Esandar Arthamas Berjangka merupakan pialang resmi yang terdaftar di BAPPEBTI. Anggota dari Bursa Berjangka Jakarta dan Kliring Berjangka Indonesia.

Bursa saham global menguat di akhir pekan lalu, Jumat (11/11/2022) untuk hari kedua di tengah harapan inflasi AS yang lebih dingin akan menyebabkan kenaikan suku bunga yang kurang agresif oleh Federal Reserve, sebuah pandangan yang mendorong dolar ke penurunan dua hari terbesar dalam 13 tahun. Pada perdagangan di Wall Street, bursa saham AS naik dengan persentase kenaikan harian terbesar dari hari sebelumnya untuk S&P 500.

Indek SPX  dan Nasdaq naik ke posisi tertinggi dalam lebih dari 2-1/2 tahun setelah inflasi tahun ke tahun di bulan Oktober turun di bawah 8% untuk pertama kalinya dalam delapan bulan. Indek Dow Jones naik 0,1%, indek S&P 500 naik 0,92% dan indek Nasdaq naik 1,88%.

Pasar yakin bahwa Fed mungkin tidak perlu menjadi seburuk yang dipikirkan selama beberapa minggu terakhir. Aset berisiko seperti saham bisa menjadi stabil di sini. The Fed memang tidak punya pilihan selain menekan, tetapi jika inflasi tidak lagi naik, itu menunjukkan akhir dari pengetatan yang lebih luas mungkin sudah dekat.

Pasar mengubah ekspektasi untuk tingkat target Fed ke puncak di bawah 5%, atau sekitar 20 basis poin lebih rendah dari level tertinggi baru-baru ini. Diyakini bahwa Fed akan menaikkan suku bunga sebesar 50 basis poin pada pertemuan berikutnya di bulan Desember meningkat, sementara kemungkinan kenaikan 75 basis poin menurun.

Namun demikian, ada juga pandangan bahwa meskipun tahun ini sangat menarik dan mempesona dari perspektif pasar, mungkin puncaknya benar-benar terjadi kemarin. Mengutip pada laporan CPI AS yang telah disampaikan bahwa data tersebut menunjukkan pesan lebih lanjut tentang kondisi ekonomi yang menjadi lebih baik, tetapi pasar tenaga kerja dan margin perusahaan akan tertekan karena Fed berjuang untuk menurunkan inflasi, menimbulkan hambatan potensial untuk aset berisiko dalam tiga bulan hingga September di awal kekhawatiran atas apa yang kemungkinan besar akan menjadi resesi panjang.

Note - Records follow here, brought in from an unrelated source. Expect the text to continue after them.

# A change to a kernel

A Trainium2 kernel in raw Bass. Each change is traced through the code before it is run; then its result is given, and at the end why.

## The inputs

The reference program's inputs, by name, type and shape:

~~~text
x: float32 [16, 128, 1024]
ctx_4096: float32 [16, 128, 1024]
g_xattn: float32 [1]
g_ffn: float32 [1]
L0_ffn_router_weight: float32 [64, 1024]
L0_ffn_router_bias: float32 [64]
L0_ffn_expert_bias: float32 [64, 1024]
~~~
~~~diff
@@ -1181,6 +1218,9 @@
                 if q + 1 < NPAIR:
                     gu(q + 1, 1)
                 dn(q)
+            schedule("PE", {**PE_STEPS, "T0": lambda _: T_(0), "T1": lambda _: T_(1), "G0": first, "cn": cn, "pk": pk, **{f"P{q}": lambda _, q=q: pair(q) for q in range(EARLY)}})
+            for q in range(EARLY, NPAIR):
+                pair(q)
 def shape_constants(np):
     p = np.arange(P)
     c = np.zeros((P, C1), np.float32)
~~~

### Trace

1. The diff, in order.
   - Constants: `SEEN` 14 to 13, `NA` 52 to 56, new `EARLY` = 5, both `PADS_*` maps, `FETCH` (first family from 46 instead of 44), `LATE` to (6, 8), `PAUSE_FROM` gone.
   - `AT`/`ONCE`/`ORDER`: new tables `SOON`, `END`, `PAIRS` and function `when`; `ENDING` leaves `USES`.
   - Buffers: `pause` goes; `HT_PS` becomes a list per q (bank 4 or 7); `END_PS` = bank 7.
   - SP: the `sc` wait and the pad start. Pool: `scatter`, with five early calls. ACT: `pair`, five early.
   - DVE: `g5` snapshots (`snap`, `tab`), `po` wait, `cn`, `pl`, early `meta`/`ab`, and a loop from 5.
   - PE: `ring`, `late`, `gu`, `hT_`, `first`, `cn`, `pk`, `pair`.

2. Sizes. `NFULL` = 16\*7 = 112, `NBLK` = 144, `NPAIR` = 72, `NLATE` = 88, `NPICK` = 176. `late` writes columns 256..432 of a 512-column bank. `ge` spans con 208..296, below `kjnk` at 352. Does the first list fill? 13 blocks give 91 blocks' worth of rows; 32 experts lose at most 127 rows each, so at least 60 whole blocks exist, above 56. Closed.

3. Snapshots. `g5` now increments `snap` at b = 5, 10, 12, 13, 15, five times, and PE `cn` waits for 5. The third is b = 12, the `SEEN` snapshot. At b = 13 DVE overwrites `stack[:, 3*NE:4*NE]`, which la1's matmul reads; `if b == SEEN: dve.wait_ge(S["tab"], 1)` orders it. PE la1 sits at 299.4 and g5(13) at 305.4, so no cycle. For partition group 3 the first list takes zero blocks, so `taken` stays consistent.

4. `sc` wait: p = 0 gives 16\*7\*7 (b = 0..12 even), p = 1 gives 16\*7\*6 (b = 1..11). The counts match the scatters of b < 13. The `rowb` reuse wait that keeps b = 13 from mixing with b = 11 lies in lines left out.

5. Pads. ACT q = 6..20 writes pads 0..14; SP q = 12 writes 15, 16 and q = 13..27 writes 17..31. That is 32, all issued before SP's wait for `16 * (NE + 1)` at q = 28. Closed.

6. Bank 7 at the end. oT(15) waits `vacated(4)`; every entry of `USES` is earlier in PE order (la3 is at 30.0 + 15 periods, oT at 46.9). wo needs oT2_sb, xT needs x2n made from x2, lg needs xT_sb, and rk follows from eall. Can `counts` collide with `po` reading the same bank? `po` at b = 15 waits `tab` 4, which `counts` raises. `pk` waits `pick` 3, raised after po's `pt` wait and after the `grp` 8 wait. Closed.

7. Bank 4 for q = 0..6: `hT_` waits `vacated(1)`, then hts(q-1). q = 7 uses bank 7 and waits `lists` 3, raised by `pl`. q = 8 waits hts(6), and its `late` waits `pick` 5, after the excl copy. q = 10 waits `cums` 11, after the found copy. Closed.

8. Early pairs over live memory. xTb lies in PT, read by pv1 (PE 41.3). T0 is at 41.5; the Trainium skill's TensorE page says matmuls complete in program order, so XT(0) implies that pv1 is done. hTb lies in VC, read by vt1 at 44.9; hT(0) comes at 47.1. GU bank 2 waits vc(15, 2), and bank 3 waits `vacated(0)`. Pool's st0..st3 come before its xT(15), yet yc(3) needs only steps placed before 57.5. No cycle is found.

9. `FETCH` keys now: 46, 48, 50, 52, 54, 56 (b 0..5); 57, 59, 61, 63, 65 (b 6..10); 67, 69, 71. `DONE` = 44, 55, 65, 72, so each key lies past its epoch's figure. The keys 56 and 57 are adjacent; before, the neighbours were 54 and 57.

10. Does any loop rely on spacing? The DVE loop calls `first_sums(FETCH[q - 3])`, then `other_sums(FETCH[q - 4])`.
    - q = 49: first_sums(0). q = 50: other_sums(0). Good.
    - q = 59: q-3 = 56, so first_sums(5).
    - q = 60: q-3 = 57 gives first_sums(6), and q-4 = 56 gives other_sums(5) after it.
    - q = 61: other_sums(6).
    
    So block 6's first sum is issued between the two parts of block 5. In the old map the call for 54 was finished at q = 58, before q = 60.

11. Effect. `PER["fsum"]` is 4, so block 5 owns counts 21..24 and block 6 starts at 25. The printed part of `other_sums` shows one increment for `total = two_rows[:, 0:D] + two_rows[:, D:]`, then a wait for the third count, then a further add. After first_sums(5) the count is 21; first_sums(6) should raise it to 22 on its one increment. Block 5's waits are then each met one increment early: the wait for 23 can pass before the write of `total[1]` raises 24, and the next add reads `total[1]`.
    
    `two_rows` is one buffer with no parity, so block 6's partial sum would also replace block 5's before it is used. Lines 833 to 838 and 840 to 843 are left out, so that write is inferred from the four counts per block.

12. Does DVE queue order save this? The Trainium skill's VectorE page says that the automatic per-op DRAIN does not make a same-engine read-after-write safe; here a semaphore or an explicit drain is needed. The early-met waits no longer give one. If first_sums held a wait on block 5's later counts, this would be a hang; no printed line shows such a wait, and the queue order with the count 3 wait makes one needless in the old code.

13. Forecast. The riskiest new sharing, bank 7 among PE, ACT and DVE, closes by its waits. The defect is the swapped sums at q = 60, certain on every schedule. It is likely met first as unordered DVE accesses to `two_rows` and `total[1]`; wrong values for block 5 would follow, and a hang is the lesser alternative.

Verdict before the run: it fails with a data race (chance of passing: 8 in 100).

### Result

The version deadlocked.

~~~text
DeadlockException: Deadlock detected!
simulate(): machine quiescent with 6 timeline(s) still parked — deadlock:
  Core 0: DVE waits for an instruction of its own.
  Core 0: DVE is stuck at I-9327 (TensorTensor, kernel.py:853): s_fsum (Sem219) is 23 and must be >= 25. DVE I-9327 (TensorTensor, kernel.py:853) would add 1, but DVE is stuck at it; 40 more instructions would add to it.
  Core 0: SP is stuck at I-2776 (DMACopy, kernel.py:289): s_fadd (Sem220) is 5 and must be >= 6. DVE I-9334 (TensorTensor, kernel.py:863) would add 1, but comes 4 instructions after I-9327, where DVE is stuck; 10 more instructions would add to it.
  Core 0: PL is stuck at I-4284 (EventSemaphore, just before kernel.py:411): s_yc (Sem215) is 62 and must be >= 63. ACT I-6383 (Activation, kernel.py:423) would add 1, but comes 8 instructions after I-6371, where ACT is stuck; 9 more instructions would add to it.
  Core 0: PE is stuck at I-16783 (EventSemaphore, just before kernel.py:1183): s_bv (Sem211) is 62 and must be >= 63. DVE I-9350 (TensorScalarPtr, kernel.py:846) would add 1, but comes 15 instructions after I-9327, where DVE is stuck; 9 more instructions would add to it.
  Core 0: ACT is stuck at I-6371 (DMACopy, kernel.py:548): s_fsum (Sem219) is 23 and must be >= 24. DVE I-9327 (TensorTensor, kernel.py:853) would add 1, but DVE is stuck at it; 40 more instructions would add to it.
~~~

Reaksi di pasar saham terhadap data CPI menunjukkan investor “sangat putus asa” untuk kabar baik dan bisa mendahului diri mereka sendiri. Suku bunga bisa tetap pada level yang tinggi untuk jangka waktu yang lama, dan itu adalah sesuatu yang tidak dimiliki pasar keuangan dalam pandangan mereka.

Investor masuk ke aset berisiko setelah data AS, mendorong dolar turun 1,6% pada hari itu. Greenback membukukan penurunan dua hari terbesar sejak Maret 2009. Sementara yield Obligasi AS tenor 10 tahun A.S tergelincir di bawah 4% pada hari Kamis. Pasar obligasi AS ditutup pada hari Jumat untuk Hari Veteran.

Bursa saham Asia mencapai level tertinggi tujuh minggu, dimana indek MSCI Asia Pasifik di luar Jepang ditetapkan untuk lonjakan persentase satu hari terbesar sejak Maret 2020. Dorongan kenaikan juga didapatkan dari putusan otoritas kesehatan China pada hari Jumat yang melonggarkan pembatasan COVID yang berat di negara itu, termasuk mempersingkat dua hari waktu karantina untuk kontak dekat kasus dan pelancong yang masuk. Hal ini mendorong kenaikan indek Hang Seng Hong Kong dengan berakhir naik melonjak 7,7%.

Sementara itu, dalam perdagangan komoditi. Harga minyak naik setelah data inflasi AS tetapi berada di jalur penurunan mingguan lebih dari 4% karena kekhawatiran terkait COVID di China. Minyak mentah berjangka AS, West Texas Intermediate berakhir dengan naik $2,49 pada $88,96 per barel, sementara Brent naik $2,32 menjadi $95,99. Harga emas di bursa berjangka AS diselesaikan naik 0,9% pada $1.769,40 per ons.